Il termovalorizzatore: soluzione o ultima opzione?
Nella discussione sulla gestione dei rifiuti nel Lazio, il tema del termovalorizzatore occupa una posizione controversa. In base alla Direttiva 2008/98/CE, gli impianti di incenerimento con recupero energetico possono essere considerati coerenti con la gerarchia dei rifiuti solo se destinati al trattamento della frazione residua, non ulteriormente riciclabile o riutilizzabile.
In questa prospettiva, la termovalorizzazione non può rappresentare la soluzione principale, ma semmai un tassello residuale di un sistema che deve prioritariamente investire sulla prevenzione, sul riuso e sul riciclo.
Ogni impianto, per essere sostenibile, deve rispettare standard di efficienza energetica elevati e non compromettere lo sviluppo delle filiere del recupero di materia.
Verso una transizione circolare: le azioni necessarie
La fotografia complessiva restituisce l’immagine di una regione ancora distante da una gestione pienamente circolare dei propri rifiuti.
Quasi il 40% dei flussi non è tracciato (vedi le quantità “non qualificate” in Tavola 2), il tasso di raccolta differenziata resta al di sotto della soglia europea e la capacità impiantistica non consente l’autonomia territoriale.

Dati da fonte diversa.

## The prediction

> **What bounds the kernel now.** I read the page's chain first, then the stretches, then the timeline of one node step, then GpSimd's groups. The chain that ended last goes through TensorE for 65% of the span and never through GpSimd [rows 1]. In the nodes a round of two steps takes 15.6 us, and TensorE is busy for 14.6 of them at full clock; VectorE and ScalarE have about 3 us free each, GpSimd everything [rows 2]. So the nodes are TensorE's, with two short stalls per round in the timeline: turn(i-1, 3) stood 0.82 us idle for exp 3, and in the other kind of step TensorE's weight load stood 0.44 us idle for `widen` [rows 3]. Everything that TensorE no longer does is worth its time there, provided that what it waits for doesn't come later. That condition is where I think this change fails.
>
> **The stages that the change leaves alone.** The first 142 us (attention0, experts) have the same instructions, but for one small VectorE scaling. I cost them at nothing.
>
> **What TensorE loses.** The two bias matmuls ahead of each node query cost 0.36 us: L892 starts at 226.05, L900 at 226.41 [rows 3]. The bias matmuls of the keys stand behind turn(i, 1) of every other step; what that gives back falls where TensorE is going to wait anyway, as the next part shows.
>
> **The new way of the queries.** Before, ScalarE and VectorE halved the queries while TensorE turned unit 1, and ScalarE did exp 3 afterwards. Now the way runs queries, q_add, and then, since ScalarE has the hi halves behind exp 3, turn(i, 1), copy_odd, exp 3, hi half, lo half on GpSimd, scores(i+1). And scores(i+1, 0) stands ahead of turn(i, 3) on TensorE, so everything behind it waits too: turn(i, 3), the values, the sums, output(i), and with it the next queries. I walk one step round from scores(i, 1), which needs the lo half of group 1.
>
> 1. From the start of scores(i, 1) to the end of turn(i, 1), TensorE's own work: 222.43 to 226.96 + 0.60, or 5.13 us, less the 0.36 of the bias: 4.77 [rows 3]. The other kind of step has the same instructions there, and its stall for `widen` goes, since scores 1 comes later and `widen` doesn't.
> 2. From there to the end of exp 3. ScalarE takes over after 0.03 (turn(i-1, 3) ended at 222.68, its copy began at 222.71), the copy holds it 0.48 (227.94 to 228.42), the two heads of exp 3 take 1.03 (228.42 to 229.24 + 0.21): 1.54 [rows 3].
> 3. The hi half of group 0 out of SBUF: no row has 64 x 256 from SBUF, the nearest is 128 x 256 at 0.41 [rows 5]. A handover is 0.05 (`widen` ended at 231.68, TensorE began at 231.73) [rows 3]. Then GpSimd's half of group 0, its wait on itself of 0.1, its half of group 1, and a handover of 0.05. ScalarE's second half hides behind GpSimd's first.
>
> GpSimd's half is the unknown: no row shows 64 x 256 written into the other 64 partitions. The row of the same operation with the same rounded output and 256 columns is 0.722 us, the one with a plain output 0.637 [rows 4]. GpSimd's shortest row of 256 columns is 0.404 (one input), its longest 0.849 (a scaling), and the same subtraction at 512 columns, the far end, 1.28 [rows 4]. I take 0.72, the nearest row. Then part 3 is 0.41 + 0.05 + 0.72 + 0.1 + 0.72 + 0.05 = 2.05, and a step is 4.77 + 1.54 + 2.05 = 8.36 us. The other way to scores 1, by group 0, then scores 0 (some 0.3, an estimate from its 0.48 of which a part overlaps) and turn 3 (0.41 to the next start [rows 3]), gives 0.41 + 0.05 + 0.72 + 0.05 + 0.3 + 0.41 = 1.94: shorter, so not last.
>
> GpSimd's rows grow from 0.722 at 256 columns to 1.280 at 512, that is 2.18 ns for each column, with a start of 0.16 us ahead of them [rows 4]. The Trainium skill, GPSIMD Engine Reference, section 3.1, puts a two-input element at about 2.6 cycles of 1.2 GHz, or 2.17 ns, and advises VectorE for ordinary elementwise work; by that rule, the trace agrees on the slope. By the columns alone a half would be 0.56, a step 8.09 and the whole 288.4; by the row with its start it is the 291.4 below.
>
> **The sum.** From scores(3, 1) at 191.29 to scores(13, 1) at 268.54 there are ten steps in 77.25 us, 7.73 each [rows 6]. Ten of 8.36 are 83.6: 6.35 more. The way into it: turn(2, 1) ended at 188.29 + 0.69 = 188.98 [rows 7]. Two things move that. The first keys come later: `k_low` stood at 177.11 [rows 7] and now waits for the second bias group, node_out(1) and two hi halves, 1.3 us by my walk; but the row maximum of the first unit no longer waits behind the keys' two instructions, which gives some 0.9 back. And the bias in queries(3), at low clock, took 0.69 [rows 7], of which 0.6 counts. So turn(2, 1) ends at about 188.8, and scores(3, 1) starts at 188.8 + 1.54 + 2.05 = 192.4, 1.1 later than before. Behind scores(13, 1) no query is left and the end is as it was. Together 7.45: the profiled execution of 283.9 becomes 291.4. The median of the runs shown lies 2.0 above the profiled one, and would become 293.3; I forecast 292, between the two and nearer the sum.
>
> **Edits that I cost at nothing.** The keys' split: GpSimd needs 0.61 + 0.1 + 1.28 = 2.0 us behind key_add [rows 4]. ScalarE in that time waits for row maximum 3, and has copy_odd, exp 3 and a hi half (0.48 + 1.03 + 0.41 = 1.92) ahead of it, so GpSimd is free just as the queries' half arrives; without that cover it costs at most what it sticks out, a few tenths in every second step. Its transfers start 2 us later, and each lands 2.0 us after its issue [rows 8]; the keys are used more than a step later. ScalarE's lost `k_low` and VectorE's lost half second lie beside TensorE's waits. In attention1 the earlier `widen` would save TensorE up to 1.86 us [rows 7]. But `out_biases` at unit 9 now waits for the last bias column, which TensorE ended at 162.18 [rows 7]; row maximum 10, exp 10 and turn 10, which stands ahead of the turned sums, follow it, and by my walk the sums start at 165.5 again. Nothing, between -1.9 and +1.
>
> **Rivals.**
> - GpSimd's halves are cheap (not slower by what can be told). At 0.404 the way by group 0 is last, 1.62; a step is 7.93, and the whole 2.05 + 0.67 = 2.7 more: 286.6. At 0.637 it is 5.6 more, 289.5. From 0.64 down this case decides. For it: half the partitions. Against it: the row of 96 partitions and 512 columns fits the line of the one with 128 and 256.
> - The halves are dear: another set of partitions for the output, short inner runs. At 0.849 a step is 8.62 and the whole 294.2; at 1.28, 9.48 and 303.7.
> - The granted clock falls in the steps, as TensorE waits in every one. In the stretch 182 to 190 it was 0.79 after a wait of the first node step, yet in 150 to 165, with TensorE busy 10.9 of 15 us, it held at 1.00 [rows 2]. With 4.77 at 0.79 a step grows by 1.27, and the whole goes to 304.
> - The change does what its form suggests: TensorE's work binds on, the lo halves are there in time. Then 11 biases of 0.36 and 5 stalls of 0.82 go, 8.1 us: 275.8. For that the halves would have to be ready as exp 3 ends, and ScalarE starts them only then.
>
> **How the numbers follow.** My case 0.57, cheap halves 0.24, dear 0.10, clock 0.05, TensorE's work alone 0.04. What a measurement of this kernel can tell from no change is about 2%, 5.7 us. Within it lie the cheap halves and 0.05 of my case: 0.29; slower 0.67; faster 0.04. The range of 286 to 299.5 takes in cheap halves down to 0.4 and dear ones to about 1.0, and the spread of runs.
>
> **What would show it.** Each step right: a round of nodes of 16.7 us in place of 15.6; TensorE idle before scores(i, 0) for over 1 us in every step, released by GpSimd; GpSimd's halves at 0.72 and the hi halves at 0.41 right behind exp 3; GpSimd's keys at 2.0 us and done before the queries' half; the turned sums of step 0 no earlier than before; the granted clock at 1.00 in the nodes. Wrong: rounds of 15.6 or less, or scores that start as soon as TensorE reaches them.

Per avvicinarsi ai target europei e rendere la transizione realmente operativa, servono interventi mirati su più fronti:
- tracciabilità digitale dei flussi di rifiuti attraverso il nuovo sistema RENTRI;
- classificazione uniforme e aggiornata dei codici CER;
- pubblicazione dei bilanci di massa degli impianti per garantire trasparenza;
- controlli digitali e verificabili per contrastare il greenwashing;
- sviluppo di una banca dati regionale per favorire la simbiosi industriale, trasformando gli scarti di un’impresa in risorse per un’altra.
L’obiettivo deve essere duplice: superare le inefficienze del sistema e, al tempo stesso, generare valore economico e ambientale.

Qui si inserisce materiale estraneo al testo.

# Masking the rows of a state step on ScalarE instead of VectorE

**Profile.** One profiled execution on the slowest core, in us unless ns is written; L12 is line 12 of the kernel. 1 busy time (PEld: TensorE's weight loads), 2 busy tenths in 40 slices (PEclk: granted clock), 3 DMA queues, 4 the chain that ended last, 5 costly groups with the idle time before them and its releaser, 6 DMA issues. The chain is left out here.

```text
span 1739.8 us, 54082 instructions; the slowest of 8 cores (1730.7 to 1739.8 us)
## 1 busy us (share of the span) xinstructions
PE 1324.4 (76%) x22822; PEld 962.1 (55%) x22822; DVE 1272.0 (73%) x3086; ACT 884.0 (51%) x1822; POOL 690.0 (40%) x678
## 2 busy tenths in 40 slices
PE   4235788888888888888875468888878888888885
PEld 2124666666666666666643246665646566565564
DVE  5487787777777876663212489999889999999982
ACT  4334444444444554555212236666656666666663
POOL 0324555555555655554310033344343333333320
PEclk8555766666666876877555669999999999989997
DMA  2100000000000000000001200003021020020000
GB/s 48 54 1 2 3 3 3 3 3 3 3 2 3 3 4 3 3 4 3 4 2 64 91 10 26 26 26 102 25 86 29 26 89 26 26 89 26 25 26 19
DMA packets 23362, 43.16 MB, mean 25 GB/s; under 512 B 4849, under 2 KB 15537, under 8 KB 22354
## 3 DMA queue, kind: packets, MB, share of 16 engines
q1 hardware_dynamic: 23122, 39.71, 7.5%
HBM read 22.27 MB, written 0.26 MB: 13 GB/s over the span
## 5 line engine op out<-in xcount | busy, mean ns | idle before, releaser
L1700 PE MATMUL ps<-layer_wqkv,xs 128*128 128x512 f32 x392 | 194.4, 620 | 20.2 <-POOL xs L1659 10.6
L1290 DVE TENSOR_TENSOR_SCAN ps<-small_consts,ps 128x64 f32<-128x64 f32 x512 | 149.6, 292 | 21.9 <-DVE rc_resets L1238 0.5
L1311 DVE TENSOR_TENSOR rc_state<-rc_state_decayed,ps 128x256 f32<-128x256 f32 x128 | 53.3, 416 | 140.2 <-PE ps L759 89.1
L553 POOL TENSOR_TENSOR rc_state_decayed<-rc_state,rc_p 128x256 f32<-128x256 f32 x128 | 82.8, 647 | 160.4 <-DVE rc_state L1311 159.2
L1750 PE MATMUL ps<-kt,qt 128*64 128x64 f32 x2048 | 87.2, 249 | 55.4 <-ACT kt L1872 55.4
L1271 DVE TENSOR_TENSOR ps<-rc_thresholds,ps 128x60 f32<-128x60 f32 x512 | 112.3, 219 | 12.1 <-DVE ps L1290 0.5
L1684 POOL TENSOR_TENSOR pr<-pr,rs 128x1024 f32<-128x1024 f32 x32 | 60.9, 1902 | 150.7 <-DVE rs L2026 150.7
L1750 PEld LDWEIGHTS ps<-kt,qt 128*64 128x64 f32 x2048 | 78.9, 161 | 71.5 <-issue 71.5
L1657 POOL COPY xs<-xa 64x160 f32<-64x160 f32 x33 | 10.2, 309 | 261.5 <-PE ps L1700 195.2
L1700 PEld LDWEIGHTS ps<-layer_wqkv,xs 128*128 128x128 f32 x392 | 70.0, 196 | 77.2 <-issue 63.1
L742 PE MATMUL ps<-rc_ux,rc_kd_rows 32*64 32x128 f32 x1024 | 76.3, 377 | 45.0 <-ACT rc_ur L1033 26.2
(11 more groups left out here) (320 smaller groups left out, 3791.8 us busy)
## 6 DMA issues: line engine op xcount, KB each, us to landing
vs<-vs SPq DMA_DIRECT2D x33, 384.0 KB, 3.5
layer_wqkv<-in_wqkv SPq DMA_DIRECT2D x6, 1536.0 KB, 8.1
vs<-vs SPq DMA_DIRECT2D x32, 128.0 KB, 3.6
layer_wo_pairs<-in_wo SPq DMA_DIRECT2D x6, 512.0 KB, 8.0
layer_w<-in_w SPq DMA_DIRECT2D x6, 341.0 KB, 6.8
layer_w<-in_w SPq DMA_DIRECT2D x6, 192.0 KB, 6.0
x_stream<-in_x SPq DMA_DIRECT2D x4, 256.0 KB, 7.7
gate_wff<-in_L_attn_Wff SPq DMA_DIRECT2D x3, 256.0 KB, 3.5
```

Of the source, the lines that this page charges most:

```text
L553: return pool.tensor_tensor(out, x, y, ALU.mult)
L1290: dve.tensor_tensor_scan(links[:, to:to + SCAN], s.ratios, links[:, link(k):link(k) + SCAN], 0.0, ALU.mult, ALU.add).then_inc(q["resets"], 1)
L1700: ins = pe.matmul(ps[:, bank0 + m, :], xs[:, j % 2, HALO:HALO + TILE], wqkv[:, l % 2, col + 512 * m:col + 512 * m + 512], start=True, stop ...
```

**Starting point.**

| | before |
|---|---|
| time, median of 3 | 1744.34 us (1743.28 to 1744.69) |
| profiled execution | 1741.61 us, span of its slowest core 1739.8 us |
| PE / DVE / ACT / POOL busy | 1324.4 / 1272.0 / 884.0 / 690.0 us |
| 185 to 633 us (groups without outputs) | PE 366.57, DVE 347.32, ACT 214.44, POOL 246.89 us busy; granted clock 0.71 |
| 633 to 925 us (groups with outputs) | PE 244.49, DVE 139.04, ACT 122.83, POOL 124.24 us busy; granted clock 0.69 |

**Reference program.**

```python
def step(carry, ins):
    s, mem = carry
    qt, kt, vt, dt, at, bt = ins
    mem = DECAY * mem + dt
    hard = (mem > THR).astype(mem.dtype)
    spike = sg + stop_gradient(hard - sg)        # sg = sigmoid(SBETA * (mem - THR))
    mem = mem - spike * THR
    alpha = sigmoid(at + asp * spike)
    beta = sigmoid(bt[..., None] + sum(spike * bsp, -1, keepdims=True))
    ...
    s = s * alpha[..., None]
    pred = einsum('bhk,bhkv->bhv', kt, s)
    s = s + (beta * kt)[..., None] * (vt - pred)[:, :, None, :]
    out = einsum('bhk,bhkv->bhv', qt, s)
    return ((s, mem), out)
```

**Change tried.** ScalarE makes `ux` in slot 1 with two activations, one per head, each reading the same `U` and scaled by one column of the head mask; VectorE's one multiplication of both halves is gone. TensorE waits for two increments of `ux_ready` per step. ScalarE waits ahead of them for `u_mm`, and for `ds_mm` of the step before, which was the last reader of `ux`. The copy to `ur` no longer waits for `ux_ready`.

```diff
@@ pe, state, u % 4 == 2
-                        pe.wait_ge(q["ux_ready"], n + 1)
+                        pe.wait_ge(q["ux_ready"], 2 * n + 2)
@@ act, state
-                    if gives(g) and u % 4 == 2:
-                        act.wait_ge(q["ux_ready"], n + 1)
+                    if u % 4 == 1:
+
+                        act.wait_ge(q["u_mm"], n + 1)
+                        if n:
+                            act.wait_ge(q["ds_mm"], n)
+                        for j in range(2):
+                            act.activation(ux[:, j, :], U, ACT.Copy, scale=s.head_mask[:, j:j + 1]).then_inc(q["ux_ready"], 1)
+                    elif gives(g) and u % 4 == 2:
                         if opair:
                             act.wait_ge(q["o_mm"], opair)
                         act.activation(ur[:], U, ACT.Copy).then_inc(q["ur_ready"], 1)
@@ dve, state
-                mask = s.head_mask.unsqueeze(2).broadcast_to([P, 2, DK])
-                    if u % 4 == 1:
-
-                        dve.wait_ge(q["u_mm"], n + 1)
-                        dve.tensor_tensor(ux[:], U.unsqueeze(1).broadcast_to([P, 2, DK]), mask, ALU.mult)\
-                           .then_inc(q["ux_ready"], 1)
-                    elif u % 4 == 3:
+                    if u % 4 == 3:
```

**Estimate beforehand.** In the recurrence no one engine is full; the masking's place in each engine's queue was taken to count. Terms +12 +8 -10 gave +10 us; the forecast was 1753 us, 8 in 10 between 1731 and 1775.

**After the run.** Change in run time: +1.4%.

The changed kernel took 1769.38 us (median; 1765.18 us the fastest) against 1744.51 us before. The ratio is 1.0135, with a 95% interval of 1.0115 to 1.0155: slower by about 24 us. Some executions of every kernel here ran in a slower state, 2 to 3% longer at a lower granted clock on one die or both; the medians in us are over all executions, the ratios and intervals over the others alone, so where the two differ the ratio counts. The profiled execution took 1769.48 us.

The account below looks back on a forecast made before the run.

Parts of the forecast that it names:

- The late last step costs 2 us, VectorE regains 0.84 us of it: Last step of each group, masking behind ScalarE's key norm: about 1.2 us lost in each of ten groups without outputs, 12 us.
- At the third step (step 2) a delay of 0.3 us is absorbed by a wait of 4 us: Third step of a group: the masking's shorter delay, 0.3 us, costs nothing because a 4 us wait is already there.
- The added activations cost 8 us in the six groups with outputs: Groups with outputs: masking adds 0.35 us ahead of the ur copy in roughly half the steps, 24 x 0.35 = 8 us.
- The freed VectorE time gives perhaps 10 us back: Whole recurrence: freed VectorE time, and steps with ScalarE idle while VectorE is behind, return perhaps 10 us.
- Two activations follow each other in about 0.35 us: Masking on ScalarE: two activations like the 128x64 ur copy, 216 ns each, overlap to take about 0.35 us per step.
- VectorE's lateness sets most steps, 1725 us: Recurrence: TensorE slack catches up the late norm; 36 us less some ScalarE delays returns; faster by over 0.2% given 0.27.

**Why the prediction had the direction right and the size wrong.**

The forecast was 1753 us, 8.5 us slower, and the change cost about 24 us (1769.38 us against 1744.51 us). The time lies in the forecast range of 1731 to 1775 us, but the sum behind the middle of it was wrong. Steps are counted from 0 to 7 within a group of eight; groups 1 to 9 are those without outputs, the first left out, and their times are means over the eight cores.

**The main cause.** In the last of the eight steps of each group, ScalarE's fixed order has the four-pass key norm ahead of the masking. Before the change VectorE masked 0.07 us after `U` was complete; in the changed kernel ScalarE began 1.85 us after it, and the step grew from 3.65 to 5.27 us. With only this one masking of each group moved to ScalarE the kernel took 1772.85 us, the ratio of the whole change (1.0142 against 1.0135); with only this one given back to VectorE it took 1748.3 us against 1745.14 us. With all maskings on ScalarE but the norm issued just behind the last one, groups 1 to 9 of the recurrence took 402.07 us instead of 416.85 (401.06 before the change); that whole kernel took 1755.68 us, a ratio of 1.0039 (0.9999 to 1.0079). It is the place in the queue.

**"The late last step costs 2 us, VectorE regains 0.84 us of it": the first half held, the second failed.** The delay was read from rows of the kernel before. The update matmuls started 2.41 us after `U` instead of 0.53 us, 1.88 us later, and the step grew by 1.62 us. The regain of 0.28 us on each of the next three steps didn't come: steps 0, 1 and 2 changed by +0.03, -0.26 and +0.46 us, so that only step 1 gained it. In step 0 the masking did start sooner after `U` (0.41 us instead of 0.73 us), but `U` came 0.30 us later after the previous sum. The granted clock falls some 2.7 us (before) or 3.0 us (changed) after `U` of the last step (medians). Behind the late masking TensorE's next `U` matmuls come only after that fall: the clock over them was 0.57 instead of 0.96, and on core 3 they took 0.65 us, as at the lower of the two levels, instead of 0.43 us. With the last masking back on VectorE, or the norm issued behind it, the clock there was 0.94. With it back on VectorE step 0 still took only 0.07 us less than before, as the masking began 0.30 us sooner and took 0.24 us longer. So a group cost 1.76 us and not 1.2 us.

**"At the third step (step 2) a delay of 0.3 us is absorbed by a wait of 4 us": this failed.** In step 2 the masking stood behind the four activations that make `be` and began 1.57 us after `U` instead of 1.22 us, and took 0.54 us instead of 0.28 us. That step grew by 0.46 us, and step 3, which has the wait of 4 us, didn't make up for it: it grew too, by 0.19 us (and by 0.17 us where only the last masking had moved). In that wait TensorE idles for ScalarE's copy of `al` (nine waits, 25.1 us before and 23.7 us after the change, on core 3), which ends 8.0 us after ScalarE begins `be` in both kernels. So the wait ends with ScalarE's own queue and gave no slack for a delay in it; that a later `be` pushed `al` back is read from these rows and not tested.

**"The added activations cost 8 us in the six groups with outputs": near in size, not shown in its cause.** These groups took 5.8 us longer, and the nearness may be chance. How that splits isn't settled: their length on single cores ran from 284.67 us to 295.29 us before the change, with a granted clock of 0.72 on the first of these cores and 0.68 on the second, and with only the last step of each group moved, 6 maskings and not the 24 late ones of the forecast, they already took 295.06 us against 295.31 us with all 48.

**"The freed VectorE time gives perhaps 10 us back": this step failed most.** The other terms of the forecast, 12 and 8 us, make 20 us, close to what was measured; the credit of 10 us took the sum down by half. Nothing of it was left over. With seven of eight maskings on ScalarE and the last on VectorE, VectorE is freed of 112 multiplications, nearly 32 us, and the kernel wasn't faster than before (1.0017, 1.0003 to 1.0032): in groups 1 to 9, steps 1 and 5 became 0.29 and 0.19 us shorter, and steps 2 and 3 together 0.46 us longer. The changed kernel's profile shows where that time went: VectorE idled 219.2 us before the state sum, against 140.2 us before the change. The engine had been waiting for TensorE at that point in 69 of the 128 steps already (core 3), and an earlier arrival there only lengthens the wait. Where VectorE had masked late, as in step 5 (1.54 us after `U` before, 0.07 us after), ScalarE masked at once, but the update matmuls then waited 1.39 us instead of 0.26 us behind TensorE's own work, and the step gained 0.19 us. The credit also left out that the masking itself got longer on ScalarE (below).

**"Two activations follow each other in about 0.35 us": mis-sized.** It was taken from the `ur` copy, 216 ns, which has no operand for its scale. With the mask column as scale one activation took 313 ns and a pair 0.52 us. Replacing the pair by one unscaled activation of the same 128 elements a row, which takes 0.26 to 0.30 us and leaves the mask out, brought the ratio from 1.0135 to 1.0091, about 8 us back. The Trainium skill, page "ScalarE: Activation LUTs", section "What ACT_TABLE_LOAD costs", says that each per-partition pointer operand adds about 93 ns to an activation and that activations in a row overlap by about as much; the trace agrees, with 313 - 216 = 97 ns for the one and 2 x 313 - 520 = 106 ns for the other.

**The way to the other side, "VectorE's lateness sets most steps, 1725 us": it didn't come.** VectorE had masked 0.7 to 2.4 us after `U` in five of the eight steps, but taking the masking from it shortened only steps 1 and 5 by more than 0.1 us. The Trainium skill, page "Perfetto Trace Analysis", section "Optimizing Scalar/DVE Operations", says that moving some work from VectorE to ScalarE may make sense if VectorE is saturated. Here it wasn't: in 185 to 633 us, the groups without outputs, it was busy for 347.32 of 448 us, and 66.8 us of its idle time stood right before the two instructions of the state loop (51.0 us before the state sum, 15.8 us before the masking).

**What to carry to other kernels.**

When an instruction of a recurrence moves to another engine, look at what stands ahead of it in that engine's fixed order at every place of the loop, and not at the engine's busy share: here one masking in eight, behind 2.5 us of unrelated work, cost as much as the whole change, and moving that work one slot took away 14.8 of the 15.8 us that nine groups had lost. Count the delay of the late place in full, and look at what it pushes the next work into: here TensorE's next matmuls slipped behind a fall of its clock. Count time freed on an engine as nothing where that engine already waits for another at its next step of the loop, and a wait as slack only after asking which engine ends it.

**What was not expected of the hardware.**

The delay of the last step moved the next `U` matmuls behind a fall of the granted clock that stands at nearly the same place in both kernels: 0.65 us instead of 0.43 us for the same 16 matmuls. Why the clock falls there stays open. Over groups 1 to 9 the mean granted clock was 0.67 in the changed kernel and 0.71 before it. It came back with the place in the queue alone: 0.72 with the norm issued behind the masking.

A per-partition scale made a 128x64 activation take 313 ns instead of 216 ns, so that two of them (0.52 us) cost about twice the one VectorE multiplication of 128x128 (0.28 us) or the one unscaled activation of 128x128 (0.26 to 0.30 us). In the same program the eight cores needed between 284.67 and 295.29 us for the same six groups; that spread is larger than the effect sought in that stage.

Un’economia dei rifiuti che non sia più orientata alla semplice gestione dello scarto, ma alla creazione di nuove filiere del riuso e del riciclo.
Conclusioni: dalla pianificazione alla misurabilità
Il Lazio dispone di un piano coerente e di una visione in linea con le direttive europee, ma il percorso verso l’economia circolare richiede coerenza nell’attuazione, trasparenza nei dati e capacità di investimento.
Solo una strategia fondata su misurabilità, verificabilità e partecipazione può trasformare gli obiettivi del piano in risultati concreti.
La sostenibilità, in definitiva, non è una dichiarazione d’intenti: è una responsabilità condivisa che si costruisce giorno per giorno, con dati aperti, impianti efficienti e cittadini consapevoli.